I have posted previously about the Destiny USA debacle, wherein the IRS is auditing a "green" shopping center project that failed to meet its sustainability obligations that qualified it for tax exempt bonds.
Now, according to the Boston Globe, a solar manufacturing plant in Massachusetts that received $4.5 million in property tax abatements will have to pay back a portion of the money.
On Thursday, the Economic Assistance Coordinating Council, the state board charged with overseeing the tax breaks, unanimously voted to cut short Evergreen’s 20-year property tax break, originally estimated to be worth $15 million, and voided another $7.5 million in state tax credits after the company eliminated the hundreds of jobs it promised to create and retain in Devens.

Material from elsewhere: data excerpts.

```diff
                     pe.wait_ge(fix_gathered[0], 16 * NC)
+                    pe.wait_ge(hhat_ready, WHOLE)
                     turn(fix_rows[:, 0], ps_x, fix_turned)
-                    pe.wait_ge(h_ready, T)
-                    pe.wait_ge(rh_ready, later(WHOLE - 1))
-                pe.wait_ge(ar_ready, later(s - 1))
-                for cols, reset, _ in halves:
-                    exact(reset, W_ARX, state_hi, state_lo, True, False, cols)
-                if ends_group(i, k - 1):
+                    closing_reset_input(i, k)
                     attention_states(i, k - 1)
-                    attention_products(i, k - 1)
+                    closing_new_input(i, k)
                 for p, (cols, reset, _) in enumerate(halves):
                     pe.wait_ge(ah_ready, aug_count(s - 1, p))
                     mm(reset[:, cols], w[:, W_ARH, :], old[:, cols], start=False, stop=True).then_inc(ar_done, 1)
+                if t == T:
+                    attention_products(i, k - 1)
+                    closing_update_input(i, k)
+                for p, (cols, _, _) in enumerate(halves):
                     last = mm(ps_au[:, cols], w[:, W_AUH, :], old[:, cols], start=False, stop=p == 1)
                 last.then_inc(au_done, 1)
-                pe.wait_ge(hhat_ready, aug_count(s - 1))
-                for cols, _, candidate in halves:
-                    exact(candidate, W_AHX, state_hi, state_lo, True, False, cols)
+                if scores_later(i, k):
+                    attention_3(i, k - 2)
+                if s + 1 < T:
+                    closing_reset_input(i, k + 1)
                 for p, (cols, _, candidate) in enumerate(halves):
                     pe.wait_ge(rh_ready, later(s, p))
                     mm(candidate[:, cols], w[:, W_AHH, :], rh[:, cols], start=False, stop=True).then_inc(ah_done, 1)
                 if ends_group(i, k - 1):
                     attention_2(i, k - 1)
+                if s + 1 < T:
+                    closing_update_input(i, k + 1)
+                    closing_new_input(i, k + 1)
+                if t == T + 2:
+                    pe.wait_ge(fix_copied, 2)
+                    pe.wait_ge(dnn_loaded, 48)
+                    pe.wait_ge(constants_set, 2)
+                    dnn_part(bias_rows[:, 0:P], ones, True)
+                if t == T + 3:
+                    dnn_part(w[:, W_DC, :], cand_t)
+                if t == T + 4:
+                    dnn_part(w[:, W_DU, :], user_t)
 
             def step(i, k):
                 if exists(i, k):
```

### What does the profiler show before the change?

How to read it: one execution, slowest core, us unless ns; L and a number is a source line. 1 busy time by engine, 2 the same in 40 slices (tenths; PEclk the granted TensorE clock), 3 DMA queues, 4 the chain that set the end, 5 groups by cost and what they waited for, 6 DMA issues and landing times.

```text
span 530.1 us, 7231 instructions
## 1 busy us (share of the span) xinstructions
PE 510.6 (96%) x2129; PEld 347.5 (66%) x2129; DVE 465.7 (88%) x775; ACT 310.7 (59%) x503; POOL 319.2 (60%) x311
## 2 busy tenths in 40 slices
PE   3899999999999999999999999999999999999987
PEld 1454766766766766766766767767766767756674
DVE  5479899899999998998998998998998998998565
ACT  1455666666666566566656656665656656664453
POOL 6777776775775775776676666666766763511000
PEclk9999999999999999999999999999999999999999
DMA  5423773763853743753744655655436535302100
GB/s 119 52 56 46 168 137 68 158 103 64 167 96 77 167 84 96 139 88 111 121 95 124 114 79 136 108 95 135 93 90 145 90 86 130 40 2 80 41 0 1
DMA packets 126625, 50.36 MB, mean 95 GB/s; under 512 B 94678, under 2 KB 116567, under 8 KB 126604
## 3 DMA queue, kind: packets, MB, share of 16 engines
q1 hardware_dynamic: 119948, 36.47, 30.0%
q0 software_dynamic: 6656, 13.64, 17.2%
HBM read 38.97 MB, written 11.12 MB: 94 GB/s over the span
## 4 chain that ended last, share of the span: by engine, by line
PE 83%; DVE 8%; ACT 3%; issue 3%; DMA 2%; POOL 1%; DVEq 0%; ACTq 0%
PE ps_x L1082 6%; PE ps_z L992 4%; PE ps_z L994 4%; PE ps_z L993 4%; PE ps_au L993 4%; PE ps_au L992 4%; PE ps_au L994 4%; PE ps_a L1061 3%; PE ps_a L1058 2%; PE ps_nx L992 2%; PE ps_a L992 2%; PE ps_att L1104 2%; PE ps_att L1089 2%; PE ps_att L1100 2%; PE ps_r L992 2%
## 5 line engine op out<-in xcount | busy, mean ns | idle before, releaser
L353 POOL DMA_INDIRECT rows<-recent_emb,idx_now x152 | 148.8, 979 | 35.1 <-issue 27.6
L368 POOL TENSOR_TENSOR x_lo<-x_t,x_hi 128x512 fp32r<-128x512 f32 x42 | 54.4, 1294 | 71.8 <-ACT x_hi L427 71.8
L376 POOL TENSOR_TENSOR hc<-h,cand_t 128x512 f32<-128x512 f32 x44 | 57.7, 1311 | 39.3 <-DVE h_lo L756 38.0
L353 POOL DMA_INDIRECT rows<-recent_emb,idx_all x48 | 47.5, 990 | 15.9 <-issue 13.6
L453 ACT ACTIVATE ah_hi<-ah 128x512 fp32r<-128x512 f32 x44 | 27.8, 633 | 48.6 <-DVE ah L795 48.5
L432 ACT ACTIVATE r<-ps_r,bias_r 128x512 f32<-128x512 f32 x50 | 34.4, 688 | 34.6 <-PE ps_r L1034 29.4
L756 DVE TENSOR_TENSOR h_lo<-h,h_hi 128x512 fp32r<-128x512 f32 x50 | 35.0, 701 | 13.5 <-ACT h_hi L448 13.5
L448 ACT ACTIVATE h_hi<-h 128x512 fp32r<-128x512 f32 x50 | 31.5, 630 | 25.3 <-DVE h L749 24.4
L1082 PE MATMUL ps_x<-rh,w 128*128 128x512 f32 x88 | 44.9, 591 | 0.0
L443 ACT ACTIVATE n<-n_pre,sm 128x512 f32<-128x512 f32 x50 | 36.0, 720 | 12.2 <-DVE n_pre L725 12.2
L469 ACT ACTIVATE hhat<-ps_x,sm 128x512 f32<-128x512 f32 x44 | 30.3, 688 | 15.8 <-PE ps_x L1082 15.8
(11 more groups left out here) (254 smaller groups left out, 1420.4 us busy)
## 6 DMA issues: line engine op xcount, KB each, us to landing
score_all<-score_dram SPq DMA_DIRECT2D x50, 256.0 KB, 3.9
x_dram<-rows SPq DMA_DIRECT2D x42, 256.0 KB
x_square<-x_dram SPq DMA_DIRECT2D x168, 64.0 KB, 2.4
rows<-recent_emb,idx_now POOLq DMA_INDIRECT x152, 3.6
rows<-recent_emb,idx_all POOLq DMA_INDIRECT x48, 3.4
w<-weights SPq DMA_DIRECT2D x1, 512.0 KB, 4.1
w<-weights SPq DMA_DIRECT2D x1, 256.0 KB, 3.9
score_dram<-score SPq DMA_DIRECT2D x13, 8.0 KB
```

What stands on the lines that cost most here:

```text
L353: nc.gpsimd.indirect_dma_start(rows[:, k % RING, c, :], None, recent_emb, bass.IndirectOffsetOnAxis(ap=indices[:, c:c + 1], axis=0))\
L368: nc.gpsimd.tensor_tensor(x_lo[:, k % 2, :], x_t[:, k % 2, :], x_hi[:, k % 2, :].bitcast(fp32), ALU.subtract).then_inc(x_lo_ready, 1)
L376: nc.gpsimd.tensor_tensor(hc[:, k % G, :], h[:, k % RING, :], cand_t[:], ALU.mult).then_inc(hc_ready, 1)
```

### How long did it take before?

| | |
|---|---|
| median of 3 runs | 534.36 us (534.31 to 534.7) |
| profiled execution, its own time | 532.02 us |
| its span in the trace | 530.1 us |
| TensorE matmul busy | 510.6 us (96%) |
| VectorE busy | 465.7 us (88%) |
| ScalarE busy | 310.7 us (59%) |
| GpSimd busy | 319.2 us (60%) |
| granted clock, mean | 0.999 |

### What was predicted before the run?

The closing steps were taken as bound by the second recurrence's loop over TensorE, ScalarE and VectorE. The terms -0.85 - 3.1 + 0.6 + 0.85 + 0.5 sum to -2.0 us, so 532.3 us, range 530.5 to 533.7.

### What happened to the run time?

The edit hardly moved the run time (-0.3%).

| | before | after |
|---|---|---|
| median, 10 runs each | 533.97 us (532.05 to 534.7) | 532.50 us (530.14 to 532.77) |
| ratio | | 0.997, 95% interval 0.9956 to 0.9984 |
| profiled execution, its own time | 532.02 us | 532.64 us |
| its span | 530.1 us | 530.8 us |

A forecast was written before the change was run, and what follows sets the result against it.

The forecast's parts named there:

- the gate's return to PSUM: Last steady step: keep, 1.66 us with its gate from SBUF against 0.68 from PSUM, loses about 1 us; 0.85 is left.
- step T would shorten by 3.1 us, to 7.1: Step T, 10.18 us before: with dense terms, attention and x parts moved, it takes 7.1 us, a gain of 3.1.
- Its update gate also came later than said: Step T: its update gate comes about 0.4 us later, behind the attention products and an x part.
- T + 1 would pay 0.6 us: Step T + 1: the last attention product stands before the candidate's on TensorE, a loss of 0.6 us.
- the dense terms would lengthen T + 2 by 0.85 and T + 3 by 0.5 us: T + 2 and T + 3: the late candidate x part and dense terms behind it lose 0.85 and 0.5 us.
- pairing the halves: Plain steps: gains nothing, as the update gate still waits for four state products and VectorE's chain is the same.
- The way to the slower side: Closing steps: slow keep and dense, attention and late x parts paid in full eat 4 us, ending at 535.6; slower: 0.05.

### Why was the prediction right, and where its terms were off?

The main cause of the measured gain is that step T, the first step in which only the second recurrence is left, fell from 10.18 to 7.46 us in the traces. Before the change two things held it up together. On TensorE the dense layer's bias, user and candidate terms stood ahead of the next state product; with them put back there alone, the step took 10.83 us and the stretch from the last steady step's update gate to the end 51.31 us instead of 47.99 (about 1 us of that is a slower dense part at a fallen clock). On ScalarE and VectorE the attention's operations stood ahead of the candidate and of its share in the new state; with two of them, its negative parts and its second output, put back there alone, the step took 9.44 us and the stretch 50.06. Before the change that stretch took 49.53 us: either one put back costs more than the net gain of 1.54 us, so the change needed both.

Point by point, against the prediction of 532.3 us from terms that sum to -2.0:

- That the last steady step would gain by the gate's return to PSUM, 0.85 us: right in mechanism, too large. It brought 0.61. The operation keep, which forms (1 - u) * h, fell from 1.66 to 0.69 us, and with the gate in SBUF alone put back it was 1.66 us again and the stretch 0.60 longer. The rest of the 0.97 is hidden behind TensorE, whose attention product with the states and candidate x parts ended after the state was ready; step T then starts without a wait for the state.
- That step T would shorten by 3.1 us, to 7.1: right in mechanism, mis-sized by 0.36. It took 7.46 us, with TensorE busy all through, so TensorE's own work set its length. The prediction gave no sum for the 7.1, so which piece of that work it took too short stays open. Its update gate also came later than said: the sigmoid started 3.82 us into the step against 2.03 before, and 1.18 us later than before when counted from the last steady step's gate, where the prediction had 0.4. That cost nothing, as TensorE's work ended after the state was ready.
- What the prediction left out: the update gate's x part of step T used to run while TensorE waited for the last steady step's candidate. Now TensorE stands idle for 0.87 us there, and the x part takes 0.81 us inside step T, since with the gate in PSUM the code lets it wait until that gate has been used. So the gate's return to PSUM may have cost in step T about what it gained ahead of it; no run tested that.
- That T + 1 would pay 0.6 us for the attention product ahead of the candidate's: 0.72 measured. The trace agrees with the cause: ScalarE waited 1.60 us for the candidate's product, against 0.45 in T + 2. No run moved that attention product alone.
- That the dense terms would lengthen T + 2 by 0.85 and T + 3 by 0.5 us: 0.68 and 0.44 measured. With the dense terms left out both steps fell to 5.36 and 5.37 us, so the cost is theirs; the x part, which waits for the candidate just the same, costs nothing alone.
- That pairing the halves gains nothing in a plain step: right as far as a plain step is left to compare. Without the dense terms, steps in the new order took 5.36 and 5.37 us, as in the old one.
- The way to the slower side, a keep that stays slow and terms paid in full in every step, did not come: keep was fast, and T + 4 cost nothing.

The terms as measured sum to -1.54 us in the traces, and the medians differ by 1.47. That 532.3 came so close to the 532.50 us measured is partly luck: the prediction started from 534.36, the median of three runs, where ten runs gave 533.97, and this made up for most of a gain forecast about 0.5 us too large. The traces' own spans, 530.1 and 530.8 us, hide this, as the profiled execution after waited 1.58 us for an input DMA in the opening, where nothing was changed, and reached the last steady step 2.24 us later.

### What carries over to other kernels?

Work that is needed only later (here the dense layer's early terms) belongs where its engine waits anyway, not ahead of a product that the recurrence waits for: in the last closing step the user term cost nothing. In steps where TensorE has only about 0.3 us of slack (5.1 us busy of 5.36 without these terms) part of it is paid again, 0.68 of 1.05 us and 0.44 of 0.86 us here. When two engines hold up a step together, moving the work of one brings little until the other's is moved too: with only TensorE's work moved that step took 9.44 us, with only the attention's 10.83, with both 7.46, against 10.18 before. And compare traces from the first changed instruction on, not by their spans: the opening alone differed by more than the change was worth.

Out of the $4.5 million in property tax breaks they have received to date, Evergreen will only have to repay the current year’s value, about $1.5 million, and in addition to the property tax breaks, the now almost defunct solar manufacturer also received over $21 million in other grants, the fate of which is uncertain.
A question which occurs to me is why didn’t the government pull the plug sooner? At this point, it may be all but impossible to recoup the public investment. To the extent that the public is taking a position in green companies (or any companies, for that matter), someone should be watching to guard the public’s investment. As early as 2009, the writing was on the wall for Evergreen. According to their 2009 Annual Report:
We cannot assure you that our business will generate sufficient cash flows from operations, or that future borrowings will be available to us in amounts sufficient and on terms reasonable to us to support our liquidity needs. If we are not able to generate sufficient cash flow to service our debt obligations, we may need to refinance or restructure our debt, including our senior convertible notes, sell assets, reduce or delay capital investments, or seek to raise additional capital. We may incur additional indebtedness. If we do so, our increased debt service requirements may adversely affect our ability to meet our payment obligations on our currently outstanding senior convertible notes and otherwise successfully grow and operate our business.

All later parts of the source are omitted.